-DPO is formulating what “more likely” means for diffusion models. The conclusion (after some chunky math) turns out to be pretty simple: diffusion models are trained to denoise images and if you give a diffusion model a noisy image to denoise the “likelihood” of the clean image scales with how good of a denoising estimate your model made. In other words, the DPO-Diffusion objective is tune the model to be better at denoising preferred data and relatively worse at denoising unpreferred data.
The loss surface for the Diffusion-DPO objective (lower is better). The loss can be improved by becoming better on the good data while getting worse on the bad data.

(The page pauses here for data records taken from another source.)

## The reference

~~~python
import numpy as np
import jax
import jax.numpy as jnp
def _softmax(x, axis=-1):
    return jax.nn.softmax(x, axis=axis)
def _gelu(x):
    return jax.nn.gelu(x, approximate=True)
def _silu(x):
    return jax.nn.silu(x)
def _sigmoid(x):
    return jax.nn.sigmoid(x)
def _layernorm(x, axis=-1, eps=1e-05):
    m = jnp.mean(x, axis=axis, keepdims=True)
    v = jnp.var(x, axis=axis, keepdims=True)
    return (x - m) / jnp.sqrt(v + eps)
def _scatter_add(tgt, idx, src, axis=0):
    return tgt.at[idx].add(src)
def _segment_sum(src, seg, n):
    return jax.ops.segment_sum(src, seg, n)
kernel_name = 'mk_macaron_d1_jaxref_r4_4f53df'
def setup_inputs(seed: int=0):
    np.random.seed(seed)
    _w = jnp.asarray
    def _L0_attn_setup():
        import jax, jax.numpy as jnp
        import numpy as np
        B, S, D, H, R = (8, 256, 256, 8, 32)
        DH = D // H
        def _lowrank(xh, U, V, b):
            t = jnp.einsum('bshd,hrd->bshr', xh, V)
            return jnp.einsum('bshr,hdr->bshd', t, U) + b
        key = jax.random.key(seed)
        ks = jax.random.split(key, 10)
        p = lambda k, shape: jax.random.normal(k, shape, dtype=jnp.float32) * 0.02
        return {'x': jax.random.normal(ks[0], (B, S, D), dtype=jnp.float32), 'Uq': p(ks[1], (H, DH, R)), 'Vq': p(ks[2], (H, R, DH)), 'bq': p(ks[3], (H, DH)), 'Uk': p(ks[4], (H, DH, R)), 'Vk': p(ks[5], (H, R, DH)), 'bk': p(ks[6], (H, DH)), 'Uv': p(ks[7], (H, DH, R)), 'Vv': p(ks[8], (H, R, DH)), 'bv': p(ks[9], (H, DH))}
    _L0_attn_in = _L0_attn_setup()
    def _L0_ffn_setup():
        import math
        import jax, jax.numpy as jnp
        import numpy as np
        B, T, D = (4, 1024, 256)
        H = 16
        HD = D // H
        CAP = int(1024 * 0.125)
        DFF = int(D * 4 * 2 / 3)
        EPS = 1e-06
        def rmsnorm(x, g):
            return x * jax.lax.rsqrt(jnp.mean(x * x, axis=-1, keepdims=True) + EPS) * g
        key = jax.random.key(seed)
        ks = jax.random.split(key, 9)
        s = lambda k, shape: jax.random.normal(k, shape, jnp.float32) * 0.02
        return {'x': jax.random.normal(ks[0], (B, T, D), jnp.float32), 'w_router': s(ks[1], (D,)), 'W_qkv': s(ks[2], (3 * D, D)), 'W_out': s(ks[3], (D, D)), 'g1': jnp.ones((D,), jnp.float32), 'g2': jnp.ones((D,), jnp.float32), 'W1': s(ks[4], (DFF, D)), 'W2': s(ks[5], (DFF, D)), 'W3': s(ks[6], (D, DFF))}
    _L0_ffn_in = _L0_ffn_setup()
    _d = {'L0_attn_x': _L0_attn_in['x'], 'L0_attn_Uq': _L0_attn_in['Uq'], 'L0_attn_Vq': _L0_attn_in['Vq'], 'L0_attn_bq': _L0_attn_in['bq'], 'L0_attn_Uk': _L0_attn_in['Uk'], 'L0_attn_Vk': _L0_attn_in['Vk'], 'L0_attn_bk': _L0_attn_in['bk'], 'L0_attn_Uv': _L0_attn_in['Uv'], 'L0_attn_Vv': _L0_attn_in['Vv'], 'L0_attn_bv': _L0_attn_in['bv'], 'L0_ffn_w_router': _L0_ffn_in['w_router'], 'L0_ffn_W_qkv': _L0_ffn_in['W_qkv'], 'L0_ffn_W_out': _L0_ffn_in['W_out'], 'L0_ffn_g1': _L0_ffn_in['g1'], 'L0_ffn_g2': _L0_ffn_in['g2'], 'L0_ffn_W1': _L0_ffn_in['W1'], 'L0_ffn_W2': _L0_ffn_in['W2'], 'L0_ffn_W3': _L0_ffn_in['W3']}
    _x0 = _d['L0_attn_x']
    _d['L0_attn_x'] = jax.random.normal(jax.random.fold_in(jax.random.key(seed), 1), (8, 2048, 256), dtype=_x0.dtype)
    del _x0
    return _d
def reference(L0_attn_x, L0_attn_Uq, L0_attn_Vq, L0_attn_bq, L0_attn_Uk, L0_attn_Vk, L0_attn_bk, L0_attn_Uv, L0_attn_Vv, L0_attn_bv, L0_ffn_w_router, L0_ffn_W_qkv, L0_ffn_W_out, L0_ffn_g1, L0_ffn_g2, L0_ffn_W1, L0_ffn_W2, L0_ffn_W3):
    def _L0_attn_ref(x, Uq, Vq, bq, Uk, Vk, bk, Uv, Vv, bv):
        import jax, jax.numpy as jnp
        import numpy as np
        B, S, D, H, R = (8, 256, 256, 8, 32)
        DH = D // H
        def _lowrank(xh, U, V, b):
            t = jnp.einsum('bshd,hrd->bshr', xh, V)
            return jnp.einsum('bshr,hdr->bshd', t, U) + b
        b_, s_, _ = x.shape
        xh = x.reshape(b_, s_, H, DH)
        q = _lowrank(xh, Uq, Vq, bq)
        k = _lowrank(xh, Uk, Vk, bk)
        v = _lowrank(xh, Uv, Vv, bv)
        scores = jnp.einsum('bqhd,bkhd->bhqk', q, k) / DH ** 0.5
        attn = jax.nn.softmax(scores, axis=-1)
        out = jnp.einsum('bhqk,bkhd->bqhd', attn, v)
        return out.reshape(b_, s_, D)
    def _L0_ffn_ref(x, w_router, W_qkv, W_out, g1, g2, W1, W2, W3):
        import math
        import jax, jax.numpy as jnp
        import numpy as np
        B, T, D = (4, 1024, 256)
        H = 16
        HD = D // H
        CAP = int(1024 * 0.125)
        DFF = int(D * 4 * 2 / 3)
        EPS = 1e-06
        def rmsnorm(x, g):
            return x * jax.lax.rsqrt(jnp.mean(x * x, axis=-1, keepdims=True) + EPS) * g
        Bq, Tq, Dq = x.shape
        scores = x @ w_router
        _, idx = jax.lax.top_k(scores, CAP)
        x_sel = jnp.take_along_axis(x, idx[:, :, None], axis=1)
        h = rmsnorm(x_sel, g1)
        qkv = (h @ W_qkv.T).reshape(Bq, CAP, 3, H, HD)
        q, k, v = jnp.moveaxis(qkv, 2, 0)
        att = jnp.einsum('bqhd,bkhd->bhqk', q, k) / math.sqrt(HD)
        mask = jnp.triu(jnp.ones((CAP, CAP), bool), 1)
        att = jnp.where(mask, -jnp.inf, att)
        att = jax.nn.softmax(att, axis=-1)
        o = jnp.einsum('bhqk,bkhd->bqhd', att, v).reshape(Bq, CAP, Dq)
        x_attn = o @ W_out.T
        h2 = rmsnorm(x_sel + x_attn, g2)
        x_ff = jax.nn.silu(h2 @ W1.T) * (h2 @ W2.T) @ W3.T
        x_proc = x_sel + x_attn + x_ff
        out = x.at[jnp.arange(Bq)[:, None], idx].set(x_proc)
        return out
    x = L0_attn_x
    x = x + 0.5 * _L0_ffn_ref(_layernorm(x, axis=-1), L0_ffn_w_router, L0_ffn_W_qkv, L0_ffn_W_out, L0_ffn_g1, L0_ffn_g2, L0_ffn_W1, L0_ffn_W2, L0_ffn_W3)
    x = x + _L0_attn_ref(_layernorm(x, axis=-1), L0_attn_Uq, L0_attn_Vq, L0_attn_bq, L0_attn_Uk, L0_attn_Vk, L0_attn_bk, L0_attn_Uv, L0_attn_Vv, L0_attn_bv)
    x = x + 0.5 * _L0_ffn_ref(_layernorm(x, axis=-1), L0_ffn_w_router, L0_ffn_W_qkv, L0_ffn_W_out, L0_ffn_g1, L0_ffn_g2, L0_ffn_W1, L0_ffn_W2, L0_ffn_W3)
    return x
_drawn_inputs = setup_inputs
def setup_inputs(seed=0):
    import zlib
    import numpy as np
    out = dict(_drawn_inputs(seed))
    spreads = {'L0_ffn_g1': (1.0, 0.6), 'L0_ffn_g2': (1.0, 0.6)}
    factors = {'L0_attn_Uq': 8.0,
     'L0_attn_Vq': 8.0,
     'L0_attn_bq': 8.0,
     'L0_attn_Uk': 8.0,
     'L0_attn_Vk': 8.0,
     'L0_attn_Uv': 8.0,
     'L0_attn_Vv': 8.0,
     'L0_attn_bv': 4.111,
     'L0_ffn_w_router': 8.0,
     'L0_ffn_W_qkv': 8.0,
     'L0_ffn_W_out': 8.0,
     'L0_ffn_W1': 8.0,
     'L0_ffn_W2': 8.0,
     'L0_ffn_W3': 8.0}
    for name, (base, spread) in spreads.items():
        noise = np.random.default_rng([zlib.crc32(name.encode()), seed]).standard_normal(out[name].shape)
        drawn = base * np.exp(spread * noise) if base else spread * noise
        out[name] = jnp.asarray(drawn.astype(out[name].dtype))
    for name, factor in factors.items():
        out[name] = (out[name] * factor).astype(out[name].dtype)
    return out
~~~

The error increase/decrease (getting better/worse) is america phone number list measured by performance relative to a “reference” or initialization model. In our experiments we mainly use StableDiffusion-XL-1.0, we’ll just refer to this specific model as “SDXL”. We use SDXL as a starting point and train it on the Pick-a-Pic dataset which consists of collected pairs of preferences between two generated images from the same caption.
Results
We first visually compare the generations of our DPO-tuned SDXL model (DPO-SDXL) with the original SDXL. We see that DPO-SDXL is both more faithful to the given prompt and produces extremely high-quality imagery which is very pleasing to humans, in other words the model has become aligned to our preferences! Note that preferences are not universal, but it seems like a love for detailed exciting imagery is a common shared preference across a broad swath of users.